Hay que ver
No me gustaría que prohibiesen las nuevas escenas de tortura de los marines en Irak: que las vean los niños. Y la bestialidad paralela: el asesinato de rehenes maniatados, cegados, por la guerrilla iraquí. Frente a quienes creen que la violencia engendra violencia, que somos imitadores de esas actitudes, creo que hay un rechazo original. Alguien veía a mi lado este horror y decía que no podía verlo sin angustia. Es una buena angustia. La tragedia griega consigue la catarsis, la purificación al suscitar compasión y horror. Creo que lo que sucede, real o imaginario, hay que verlo: cuanto antes, mejor. Desde niño, en los largos años de sangre, me acostumbré a mirarlo todo, a fijarme en aquello de lo que los demás apartaban la vista. Debía ser un primer mordisco de esta profesión. La idea de colocar dibujos animados en lugar de realidades en los horarios llamados infantiles, y hacer que los adultos tampoco vean esas cosas que pasan, me parece aberrante. Los dibujos animados arrojan violencia de otra manera, desde Popeye a Superman, pasando por toda clase de gatos, perros y ratones. Es sinuosa, pegadiza, taimada. Encierra una moral falsa, como casi todas las prefabricadas: el malo tiene poderes, pero los pierde ante un bueno, porque a éste le ayuda la metafísica, aunque llegue en forma de espinacas.

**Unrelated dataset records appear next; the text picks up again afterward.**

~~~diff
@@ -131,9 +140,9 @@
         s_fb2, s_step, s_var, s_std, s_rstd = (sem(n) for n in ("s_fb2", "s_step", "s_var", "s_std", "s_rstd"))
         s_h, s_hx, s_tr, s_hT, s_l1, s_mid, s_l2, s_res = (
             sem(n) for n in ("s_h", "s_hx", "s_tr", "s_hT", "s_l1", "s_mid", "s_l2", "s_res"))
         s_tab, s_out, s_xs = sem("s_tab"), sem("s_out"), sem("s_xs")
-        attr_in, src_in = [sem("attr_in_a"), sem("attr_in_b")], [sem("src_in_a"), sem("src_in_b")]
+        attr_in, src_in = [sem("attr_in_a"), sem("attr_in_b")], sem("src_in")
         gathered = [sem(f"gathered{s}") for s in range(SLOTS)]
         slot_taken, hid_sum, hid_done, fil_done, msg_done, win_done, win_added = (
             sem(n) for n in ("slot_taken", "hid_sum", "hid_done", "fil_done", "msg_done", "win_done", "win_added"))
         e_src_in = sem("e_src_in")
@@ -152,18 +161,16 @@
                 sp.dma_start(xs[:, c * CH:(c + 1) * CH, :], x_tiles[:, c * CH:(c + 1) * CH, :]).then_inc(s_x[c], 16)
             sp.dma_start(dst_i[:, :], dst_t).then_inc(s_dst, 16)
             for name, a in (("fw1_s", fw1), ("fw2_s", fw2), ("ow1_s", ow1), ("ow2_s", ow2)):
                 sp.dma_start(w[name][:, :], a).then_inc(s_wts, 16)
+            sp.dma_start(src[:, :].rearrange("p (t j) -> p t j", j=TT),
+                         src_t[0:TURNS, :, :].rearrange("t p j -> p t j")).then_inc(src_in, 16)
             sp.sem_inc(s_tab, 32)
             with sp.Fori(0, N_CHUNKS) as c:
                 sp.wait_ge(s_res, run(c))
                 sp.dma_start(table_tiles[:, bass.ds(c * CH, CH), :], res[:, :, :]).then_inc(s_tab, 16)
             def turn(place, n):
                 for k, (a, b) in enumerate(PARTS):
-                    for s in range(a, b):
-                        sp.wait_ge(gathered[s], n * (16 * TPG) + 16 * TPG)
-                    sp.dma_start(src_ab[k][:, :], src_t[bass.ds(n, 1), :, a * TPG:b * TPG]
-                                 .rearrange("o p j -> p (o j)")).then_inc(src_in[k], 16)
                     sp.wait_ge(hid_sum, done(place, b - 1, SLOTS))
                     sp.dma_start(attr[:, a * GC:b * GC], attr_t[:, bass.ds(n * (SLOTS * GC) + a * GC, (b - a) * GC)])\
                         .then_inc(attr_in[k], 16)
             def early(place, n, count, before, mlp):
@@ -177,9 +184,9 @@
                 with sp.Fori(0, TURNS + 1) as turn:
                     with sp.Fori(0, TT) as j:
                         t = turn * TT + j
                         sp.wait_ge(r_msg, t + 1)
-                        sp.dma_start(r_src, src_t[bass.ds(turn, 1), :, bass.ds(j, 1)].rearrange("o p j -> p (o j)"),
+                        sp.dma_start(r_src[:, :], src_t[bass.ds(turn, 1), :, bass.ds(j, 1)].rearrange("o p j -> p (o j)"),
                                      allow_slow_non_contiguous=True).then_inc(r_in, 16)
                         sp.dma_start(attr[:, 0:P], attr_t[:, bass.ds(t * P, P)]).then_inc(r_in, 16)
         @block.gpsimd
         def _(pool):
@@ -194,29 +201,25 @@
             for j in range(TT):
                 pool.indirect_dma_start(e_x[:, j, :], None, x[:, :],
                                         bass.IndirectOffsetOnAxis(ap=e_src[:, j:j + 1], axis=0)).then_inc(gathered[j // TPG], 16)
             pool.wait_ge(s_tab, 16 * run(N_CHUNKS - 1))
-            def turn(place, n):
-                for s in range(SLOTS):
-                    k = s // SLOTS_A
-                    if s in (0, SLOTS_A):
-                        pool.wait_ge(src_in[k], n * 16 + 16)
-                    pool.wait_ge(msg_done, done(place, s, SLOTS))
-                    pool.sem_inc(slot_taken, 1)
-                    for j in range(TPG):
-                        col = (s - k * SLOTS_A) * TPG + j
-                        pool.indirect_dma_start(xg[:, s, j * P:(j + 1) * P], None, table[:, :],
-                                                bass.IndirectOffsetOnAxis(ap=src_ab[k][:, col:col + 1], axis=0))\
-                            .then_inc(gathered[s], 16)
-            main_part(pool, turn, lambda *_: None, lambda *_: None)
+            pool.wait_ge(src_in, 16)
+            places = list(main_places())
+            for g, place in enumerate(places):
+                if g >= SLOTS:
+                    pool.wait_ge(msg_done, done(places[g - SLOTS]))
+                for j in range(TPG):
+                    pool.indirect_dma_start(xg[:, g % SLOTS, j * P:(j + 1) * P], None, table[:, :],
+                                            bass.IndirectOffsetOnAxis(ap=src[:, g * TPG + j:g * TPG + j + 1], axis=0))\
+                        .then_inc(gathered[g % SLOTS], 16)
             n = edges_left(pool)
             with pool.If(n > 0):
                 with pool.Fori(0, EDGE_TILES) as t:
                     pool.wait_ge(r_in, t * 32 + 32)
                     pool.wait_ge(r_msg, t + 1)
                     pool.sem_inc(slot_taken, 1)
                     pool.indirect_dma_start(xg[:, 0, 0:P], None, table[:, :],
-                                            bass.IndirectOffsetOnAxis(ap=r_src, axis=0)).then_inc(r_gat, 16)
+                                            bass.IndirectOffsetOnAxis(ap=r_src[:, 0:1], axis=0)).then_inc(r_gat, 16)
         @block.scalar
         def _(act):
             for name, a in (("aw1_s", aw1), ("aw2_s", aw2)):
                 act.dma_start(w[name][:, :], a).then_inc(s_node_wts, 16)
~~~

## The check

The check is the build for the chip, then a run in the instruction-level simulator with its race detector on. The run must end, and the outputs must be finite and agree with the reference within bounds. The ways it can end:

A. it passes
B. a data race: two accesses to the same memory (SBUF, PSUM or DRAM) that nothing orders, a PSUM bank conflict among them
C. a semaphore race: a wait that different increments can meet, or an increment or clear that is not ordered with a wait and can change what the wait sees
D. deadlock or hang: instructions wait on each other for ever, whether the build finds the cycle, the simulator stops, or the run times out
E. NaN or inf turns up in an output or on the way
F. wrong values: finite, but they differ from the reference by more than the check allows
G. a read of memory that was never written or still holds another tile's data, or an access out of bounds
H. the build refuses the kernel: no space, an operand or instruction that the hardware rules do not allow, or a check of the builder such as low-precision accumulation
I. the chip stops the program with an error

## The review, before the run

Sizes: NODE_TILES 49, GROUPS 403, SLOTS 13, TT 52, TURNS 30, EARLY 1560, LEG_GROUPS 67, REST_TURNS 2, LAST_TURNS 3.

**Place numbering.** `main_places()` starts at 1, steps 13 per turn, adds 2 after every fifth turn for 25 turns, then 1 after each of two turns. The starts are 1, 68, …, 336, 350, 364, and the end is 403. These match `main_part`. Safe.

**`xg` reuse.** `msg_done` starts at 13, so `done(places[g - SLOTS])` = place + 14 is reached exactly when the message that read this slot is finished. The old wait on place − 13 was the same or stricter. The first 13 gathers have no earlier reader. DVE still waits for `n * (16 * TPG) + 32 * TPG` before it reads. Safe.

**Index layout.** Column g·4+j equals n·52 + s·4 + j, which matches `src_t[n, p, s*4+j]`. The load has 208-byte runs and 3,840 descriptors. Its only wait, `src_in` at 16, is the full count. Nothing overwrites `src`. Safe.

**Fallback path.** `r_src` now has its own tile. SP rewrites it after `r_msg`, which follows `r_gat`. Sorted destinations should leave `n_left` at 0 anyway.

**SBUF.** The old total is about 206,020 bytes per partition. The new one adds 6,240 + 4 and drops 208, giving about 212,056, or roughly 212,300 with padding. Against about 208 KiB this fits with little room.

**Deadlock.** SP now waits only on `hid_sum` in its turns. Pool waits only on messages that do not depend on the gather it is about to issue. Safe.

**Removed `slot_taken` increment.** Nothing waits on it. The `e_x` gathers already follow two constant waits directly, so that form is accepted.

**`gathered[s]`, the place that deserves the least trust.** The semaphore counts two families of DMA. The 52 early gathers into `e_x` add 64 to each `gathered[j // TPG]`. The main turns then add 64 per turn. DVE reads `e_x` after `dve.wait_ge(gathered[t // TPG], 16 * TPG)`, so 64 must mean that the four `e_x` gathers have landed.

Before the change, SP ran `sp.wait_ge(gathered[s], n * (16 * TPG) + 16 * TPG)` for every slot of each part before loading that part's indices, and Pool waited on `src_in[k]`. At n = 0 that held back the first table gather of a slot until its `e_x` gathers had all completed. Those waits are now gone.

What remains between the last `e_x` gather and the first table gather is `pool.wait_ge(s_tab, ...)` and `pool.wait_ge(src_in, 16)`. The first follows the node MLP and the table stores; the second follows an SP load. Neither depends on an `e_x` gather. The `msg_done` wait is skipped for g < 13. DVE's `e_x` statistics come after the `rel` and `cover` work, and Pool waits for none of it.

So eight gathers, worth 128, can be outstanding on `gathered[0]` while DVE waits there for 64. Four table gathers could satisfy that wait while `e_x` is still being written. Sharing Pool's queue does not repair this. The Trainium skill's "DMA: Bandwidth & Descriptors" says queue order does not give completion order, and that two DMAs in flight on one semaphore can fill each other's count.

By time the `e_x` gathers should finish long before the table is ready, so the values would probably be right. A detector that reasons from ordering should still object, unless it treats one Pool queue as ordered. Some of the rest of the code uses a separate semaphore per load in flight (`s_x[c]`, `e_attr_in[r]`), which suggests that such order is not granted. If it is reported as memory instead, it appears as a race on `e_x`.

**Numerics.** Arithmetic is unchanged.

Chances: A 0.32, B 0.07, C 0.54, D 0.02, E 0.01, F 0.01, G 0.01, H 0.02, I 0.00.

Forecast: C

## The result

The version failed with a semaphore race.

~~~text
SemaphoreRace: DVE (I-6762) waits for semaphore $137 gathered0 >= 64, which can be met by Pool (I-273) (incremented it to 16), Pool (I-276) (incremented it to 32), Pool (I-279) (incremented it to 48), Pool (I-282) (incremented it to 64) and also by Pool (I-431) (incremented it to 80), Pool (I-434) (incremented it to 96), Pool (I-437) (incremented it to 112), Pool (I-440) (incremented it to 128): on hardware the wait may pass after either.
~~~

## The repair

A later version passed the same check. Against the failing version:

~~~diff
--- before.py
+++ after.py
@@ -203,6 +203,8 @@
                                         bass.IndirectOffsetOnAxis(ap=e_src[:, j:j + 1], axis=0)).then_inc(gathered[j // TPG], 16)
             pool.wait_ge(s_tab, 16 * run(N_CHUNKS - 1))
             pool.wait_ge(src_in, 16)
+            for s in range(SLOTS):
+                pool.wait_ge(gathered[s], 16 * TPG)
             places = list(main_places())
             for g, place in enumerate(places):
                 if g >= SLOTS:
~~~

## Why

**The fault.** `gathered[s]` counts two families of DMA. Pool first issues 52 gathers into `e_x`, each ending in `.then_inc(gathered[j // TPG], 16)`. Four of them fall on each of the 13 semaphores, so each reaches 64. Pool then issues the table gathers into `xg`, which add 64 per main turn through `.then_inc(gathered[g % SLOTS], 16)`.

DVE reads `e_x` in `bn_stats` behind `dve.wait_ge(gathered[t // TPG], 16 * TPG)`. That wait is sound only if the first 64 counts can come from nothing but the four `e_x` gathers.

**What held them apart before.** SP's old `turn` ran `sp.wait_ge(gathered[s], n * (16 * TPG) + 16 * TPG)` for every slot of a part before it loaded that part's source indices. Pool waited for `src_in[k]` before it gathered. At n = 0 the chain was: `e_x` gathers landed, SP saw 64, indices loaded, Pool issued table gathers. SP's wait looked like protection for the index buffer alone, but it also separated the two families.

No, hijos míos, no. El malo es el que hace esos dibujos, aquellas películas de Tom Mix, donde el pérfido, dotado de todas las características reprobables, es el indio. O el chino. Los indios fueron los extinguidos, las víctimas del genocidio: y sus descendientes están metidos en reservas. Los chinos llegaban a millares para hacer por monedas el trabajo de llevar el ferrocarril hacia el Oeste: cuando se va en ese tren, se pasa por sepulturas de chinos exhaustos o muertos a latigazos por los capataces blancos. Los marines no son torturadores natos: les han enseñado en sus atroces escuelas. Con el disfraz de que debían aprender por si les torturaban a ellos. En qué falacias reposa nuestra civilización. Y el sexo, en su acepción oficial de "violencia y sexo", que no están emparentados más que en las aberraciones sádicas o masoquistas. Nosotros somos desnudos, aunque no lo estemos. Somos el cuerpo. Hay que conocerlo. El sexo, sea cual sea, es nuestro destino. El amor no es cursi, como trata de decir el discurso del guerrero feliz. Es natural. No tiene edad.